The ship Commissary, Captain Hunter, from London, arrived in harbour on Saturday afternoon at 1.45. She left London on the 4th September, and landed the pilot off St Alban's Head on the 8th. Had very moderate winds to the N E trades which were found in 24 deg N and very light. Crossed the equator on the 9th October, in longitude 20 W. Experienced light S E trades, passing the meridian of the Cape on the 4th November; from thence, and running down her eastings, had strong N and NW winds, with very low barometer and a high sea, which was done in the parallel of 45 and 46 S. On the 26th October, in latitude 36 S and longitude 21.49 W, the barometer stood as low as 28.80, when she experienced a heavy gale from NNW, with very high seas, losing her lower topsails, and was compelled to heave the ship to. Made Cape Farewell on Friday the 10th , and arrived as above. She brings no Government immigrants, but ten saloon, ten second class, and 16 steerage passengers.

We are sorry in having to report a sad accident, with loss of life, which occurred on the voyage out on the 22nd November last, the ship being then in latitude 5.50 deg S and longitude101 deg. 20 min S (sic), when one of saloon passengers fell overboard, and caused the loss of the carpenter of the ship and narrow escape of the second officer and two seamen. We copy an extract from this officer's log, which was kindly placed for our reporter's perusal. Richard Cowan, saloon passenger, in coming off the poop with the intention of going up the main rigging lost his foothold and fell into the sea. A life-bouy was immediately thrown to him, but fell short of him by about fifty yards. The ship at the time was going with a fresh breeze at the rate of nine miles an hour. The wind had been blowing strong previous to the accident, causing a heavy high sea to run. All the halliards were let go, and the ship brought to the wind. Whilst this was being done the second officer (Mr Armit), the carpenter, and two hands were clearing away the life boat, the carpenter being in the bows of the boat, when one of the A B's not noticing the forward tackle being un-hooked, cut the lashing, the boat dropping down head first and hanging by the after tackle, pitching the carpenter also into the sea, the second mate saving himself by having hold of the after tackle. A life bouy was also thrown to him, but he did not succeed in reaching it. A hand was sent aloft to look after them, but on account of the heavy sea running no efforts could be made to save them without endangering the lives of others.
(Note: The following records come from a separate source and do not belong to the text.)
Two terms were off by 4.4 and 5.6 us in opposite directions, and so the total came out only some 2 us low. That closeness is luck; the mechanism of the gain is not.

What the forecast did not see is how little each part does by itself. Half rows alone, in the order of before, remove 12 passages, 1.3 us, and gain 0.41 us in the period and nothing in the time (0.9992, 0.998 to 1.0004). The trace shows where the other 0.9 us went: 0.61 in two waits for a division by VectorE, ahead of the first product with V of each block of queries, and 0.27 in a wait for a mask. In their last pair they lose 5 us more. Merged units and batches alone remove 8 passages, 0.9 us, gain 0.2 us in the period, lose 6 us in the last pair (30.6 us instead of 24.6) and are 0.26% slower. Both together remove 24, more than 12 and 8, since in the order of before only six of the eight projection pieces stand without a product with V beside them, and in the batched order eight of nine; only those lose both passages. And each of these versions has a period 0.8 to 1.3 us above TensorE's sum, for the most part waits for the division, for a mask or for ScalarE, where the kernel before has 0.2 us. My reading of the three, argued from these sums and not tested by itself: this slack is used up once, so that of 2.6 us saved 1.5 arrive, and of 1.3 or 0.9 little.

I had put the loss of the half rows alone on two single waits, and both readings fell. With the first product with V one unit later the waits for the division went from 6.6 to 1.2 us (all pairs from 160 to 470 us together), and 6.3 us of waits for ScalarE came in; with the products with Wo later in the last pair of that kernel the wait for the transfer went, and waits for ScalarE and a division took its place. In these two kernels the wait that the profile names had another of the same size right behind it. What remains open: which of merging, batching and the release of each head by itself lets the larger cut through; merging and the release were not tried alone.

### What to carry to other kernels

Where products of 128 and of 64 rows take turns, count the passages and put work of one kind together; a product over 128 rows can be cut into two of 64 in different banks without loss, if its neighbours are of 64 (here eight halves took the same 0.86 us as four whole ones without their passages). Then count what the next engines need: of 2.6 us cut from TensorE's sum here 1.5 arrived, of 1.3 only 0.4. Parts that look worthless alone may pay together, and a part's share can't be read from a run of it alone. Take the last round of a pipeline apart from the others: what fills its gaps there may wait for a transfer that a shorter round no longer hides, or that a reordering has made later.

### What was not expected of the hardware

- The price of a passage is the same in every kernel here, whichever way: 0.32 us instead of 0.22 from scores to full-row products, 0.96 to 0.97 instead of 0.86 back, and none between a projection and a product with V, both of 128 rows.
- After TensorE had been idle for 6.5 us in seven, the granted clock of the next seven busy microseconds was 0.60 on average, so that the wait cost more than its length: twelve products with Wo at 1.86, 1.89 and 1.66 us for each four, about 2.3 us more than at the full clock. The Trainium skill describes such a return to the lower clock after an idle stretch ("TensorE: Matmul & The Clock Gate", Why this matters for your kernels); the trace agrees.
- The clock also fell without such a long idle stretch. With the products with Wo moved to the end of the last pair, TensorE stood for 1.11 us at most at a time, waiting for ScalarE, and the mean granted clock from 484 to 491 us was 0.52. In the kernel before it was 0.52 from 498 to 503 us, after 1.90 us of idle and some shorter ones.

She had no sickness during the voyage, and but one death, that of a child named Lambert, from sea-sickness.

The Commissary was built in 1868, of wood, and has been a regular trader to Sydney since then. This is her first appearance in New Zealand waters. She is consigned to Messrs Johnston and Co., under charter to the N S S Co. After discharging her cargo of 500 kegs of powder, she will come to the wharf, taking the place of the St Leonards.